TRY IT - Take the data from its first line. Print each line exactly until the line containing "A. it passes" has been printed too.

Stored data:

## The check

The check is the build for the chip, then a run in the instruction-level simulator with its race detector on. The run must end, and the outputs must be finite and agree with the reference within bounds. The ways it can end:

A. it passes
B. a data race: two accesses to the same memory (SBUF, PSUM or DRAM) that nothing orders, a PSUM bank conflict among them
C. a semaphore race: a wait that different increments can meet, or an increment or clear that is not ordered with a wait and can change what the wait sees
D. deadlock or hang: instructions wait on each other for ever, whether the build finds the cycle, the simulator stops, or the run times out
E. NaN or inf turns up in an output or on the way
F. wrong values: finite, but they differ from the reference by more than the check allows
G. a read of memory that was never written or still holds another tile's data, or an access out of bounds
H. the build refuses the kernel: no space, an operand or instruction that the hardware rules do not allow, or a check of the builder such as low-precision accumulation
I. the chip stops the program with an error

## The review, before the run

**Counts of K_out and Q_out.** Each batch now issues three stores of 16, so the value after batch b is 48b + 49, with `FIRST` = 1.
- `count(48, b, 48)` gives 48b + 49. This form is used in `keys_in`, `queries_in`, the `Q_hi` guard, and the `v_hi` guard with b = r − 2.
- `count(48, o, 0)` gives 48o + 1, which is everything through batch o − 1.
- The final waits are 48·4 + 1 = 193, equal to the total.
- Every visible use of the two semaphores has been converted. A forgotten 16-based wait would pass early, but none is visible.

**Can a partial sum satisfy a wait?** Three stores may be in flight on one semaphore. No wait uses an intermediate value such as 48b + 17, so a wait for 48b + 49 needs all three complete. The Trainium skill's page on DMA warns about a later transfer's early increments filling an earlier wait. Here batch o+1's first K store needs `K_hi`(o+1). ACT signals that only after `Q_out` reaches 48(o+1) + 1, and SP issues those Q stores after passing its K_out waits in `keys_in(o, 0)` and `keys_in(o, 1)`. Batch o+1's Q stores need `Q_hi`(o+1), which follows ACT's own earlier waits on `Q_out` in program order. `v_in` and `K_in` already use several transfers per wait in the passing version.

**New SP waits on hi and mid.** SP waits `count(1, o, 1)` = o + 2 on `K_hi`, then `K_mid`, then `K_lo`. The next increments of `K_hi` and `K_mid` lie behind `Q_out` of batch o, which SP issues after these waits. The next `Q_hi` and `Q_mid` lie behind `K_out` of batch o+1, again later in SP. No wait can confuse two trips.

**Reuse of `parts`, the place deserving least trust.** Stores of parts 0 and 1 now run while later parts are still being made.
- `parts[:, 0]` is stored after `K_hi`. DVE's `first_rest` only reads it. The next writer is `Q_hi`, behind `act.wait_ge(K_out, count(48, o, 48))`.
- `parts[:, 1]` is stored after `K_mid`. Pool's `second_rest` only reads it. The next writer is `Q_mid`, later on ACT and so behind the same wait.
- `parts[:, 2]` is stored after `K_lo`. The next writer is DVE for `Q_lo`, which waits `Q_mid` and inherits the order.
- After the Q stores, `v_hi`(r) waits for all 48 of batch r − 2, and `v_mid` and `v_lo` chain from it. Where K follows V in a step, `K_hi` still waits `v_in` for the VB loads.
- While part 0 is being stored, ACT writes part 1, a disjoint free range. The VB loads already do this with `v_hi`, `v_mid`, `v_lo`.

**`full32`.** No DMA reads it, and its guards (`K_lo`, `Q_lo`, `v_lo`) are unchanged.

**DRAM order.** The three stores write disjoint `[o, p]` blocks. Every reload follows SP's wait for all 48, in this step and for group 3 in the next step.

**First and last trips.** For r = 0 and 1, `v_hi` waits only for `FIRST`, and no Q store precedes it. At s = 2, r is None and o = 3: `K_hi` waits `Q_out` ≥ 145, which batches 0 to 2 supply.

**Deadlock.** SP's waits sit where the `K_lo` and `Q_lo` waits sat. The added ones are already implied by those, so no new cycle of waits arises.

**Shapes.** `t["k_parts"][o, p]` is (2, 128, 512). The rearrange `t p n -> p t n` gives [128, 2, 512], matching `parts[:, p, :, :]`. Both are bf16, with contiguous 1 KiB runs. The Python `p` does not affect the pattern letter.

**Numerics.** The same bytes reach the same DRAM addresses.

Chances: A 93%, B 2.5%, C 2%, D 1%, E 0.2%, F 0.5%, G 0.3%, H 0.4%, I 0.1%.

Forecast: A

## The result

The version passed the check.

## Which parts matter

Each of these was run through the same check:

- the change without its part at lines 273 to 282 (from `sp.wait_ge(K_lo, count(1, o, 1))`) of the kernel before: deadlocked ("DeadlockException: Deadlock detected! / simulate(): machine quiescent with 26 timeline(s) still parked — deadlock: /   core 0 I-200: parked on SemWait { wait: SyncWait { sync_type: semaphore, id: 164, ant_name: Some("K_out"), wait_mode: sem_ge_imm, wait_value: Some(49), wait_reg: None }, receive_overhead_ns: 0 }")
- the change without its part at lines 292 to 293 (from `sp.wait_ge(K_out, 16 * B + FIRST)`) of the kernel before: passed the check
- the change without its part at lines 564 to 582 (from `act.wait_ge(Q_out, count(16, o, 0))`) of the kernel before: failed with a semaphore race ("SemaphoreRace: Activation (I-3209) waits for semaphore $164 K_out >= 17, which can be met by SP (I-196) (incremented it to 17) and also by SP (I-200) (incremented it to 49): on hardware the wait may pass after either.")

WRITTEN RESPONSE -
## The check

The check is the build for the chip, then a run in the instruction-level simulator with its race detector on. The run must end, and the outputs must be finite and agree with the reference within bounds. The ways it can end:

A. it passes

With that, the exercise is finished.